Scan the data. Collect each line that contains the word "probs".

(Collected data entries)
+--
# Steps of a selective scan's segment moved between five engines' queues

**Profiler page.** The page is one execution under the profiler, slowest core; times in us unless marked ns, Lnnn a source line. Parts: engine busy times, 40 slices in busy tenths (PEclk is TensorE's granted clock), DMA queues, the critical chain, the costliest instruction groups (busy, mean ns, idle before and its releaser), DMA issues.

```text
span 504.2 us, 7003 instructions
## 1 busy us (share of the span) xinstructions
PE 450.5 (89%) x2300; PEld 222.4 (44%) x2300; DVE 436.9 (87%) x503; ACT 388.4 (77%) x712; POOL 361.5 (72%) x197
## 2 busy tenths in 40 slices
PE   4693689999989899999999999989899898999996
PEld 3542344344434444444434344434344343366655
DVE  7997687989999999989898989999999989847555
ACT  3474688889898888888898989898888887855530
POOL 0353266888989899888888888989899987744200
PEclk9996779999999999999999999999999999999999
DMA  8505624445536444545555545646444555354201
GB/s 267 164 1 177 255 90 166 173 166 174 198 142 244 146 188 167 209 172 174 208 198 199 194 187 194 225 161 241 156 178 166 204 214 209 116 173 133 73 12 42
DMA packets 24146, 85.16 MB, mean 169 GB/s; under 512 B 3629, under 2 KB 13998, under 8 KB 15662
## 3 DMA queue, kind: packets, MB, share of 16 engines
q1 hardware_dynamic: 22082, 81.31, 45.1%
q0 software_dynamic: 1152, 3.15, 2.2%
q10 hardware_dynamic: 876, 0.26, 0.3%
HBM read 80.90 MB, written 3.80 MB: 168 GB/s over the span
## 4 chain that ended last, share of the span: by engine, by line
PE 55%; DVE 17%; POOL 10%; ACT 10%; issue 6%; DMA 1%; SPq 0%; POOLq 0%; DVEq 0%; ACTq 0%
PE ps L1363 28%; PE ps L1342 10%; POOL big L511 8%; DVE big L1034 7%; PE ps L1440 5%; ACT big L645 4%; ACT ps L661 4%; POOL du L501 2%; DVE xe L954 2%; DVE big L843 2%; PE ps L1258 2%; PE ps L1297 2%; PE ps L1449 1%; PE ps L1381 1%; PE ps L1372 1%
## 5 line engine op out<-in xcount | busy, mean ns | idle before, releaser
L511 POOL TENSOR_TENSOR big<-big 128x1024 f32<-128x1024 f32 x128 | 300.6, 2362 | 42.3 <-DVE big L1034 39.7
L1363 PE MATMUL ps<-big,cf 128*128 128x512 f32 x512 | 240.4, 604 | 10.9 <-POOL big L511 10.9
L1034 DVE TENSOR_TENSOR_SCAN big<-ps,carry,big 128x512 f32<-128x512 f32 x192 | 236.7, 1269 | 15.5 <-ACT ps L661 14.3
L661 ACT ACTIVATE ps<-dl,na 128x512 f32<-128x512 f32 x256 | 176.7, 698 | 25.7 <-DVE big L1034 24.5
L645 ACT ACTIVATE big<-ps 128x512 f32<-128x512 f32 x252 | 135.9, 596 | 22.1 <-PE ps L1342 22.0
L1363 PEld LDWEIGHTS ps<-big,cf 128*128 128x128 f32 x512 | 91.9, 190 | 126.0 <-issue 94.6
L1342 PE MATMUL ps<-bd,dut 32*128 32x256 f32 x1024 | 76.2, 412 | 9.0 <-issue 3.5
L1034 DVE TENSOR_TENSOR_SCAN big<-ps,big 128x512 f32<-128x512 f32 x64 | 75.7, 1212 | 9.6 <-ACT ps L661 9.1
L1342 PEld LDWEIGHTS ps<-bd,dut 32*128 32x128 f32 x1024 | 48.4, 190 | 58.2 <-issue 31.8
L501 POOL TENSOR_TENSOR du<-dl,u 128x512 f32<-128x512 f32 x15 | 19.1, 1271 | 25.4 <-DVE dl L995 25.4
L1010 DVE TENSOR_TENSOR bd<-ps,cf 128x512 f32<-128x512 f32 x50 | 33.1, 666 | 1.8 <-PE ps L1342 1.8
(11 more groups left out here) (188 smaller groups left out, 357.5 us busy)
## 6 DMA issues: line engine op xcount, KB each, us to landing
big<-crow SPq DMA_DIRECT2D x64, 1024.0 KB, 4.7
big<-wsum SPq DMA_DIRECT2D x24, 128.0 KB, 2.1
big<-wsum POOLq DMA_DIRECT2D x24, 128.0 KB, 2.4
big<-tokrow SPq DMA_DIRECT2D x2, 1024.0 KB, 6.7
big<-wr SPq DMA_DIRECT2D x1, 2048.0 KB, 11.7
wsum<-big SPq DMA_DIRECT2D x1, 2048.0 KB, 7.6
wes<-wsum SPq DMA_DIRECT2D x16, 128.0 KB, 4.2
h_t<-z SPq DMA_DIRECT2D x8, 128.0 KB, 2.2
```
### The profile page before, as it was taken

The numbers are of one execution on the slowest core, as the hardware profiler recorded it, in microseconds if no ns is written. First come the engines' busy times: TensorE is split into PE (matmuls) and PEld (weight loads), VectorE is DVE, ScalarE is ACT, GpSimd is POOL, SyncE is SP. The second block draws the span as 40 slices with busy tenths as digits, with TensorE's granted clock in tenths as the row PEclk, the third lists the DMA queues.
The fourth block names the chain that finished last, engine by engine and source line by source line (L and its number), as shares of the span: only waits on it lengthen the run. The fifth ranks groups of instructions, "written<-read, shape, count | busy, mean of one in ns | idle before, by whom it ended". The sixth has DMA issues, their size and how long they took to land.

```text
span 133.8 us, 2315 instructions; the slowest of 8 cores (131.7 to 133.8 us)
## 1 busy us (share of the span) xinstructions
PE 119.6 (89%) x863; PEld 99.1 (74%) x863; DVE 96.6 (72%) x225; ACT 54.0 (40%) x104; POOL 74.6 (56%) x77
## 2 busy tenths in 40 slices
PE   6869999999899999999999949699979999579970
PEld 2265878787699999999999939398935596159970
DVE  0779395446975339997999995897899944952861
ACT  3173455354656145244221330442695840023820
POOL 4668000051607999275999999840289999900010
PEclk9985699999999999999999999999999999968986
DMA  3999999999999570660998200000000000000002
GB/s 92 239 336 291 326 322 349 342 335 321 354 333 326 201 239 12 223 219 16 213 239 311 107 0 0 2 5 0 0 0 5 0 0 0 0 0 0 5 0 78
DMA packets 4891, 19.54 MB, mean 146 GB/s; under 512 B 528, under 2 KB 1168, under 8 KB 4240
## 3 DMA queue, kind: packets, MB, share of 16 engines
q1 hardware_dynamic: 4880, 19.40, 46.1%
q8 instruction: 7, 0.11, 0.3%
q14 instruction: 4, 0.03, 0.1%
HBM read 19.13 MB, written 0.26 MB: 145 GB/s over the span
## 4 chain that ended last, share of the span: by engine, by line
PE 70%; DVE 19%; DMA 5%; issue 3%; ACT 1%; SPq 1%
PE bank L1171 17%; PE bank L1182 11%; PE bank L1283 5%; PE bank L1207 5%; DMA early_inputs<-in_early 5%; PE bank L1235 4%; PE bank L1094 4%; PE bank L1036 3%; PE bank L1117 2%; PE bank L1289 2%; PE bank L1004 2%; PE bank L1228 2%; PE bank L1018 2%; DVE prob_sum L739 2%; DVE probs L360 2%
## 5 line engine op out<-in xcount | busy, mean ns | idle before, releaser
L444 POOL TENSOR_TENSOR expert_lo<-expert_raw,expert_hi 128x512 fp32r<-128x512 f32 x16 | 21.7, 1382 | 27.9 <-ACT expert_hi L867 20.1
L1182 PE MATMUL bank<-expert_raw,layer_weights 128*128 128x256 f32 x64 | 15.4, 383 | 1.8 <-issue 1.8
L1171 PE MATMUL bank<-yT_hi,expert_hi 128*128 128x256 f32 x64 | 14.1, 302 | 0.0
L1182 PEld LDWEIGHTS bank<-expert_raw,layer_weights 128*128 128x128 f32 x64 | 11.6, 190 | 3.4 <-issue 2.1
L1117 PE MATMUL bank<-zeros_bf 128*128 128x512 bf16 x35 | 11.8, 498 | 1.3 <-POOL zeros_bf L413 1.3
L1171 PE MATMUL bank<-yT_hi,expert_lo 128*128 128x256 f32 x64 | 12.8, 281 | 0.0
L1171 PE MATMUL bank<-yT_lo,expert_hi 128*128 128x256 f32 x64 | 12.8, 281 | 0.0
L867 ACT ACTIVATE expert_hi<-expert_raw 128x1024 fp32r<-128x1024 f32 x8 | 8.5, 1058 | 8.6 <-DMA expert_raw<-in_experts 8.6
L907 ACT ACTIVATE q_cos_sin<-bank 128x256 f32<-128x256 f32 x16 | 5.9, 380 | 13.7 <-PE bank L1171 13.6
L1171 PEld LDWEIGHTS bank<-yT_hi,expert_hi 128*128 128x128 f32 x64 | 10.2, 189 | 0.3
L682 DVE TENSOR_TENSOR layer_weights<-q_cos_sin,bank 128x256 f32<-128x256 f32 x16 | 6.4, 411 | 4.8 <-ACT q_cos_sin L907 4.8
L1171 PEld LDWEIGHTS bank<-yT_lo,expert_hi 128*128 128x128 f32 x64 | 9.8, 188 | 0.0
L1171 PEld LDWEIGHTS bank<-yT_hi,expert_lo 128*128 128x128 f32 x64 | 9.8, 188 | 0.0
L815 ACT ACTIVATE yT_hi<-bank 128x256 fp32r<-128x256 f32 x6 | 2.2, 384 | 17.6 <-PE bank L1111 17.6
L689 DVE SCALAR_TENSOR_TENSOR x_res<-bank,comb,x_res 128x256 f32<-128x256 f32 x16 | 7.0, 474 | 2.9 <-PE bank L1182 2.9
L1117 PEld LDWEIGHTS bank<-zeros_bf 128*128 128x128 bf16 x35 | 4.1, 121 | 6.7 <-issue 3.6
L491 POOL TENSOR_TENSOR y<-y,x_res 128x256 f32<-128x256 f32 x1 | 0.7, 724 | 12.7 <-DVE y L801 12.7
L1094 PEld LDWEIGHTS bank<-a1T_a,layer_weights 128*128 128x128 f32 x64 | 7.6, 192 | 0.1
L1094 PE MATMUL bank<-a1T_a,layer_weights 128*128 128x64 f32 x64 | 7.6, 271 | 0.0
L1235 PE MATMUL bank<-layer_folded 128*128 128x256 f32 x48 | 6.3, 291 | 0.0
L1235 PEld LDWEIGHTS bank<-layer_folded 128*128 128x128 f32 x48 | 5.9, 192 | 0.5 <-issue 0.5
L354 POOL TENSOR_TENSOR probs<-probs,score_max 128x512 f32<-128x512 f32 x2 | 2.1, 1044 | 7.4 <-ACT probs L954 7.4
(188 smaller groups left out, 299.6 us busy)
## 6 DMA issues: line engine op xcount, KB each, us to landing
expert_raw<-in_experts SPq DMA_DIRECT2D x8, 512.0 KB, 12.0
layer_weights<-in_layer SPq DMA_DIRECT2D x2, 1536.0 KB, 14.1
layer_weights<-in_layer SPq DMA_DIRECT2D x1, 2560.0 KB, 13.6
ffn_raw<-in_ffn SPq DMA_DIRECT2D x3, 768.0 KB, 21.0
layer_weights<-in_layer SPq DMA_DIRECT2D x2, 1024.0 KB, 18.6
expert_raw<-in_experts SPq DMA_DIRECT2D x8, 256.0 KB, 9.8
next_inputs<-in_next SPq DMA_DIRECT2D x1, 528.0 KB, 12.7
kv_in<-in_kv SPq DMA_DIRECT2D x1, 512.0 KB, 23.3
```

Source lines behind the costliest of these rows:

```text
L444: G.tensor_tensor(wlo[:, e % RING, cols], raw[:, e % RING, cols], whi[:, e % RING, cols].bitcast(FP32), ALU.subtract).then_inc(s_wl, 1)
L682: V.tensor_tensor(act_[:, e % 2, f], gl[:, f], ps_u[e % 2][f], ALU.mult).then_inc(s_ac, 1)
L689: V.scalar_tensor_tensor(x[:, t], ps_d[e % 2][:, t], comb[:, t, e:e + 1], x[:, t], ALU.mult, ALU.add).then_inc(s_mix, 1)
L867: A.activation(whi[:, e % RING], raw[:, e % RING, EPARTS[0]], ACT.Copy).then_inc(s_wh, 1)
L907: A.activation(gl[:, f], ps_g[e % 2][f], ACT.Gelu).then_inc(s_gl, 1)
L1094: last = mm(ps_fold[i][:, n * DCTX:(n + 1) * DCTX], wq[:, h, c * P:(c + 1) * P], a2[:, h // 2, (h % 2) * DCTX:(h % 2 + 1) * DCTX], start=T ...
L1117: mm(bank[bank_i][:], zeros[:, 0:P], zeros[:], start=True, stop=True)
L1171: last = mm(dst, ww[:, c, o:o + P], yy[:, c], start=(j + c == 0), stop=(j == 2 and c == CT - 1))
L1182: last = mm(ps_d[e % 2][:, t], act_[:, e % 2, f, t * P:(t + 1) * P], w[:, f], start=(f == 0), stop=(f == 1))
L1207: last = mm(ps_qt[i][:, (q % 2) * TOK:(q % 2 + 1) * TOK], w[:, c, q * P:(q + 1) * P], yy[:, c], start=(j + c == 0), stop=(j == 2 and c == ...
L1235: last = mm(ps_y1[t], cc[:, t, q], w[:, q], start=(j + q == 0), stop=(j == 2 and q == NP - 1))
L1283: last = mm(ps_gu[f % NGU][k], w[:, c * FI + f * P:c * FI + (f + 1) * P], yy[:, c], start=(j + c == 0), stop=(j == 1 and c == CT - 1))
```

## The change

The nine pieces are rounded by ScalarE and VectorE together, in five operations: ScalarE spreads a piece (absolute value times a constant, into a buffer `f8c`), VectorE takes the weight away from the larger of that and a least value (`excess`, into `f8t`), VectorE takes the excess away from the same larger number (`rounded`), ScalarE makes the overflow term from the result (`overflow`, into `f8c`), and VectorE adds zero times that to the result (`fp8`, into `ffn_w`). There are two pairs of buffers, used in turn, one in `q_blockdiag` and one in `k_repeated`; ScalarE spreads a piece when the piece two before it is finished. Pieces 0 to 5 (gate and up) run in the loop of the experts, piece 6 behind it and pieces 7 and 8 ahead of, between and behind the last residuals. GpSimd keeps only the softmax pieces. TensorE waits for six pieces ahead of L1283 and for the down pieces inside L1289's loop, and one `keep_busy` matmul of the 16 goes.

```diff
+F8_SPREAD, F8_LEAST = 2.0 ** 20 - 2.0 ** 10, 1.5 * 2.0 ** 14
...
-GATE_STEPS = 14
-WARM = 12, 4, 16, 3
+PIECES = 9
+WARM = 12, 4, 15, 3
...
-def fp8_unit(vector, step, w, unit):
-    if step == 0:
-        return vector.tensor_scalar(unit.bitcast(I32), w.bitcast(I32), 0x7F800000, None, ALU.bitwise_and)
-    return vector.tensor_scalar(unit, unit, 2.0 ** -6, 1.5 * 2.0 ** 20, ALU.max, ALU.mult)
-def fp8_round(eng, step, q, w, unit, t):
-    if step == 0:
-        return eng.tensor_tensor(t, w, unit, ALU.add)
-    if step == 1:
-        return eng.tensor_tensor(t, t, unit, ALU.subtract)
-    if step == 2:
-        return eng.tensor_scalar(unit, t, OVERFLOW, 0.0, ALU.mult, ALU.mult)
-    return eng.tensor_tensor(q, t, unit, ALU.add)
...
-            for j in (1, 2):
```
+--
**The completed task**
PE bank L1171 17%; PE bank L1182 11%; PE bank L1283 5%; PE bank L1207 5%; DMA early_inputs<-in_early 5%; PE bank L1235 4%; PE bank L1094 4%; PE bank L1036 3%; PE bank L1117 2%; PE bank L1289 2%; PE bank L1004 2%; PE bank L1228 2%; PE bank L1018 2%; DVE prob_sum L739 2%; DVE probs L360 2%
L354 POOL TENSOR_TENSOR probs<-probs,score_max 128x512 f32<-128x512 f32 x2 | 2.1, 1044 | 7.4 <-ACT probs L954 7.4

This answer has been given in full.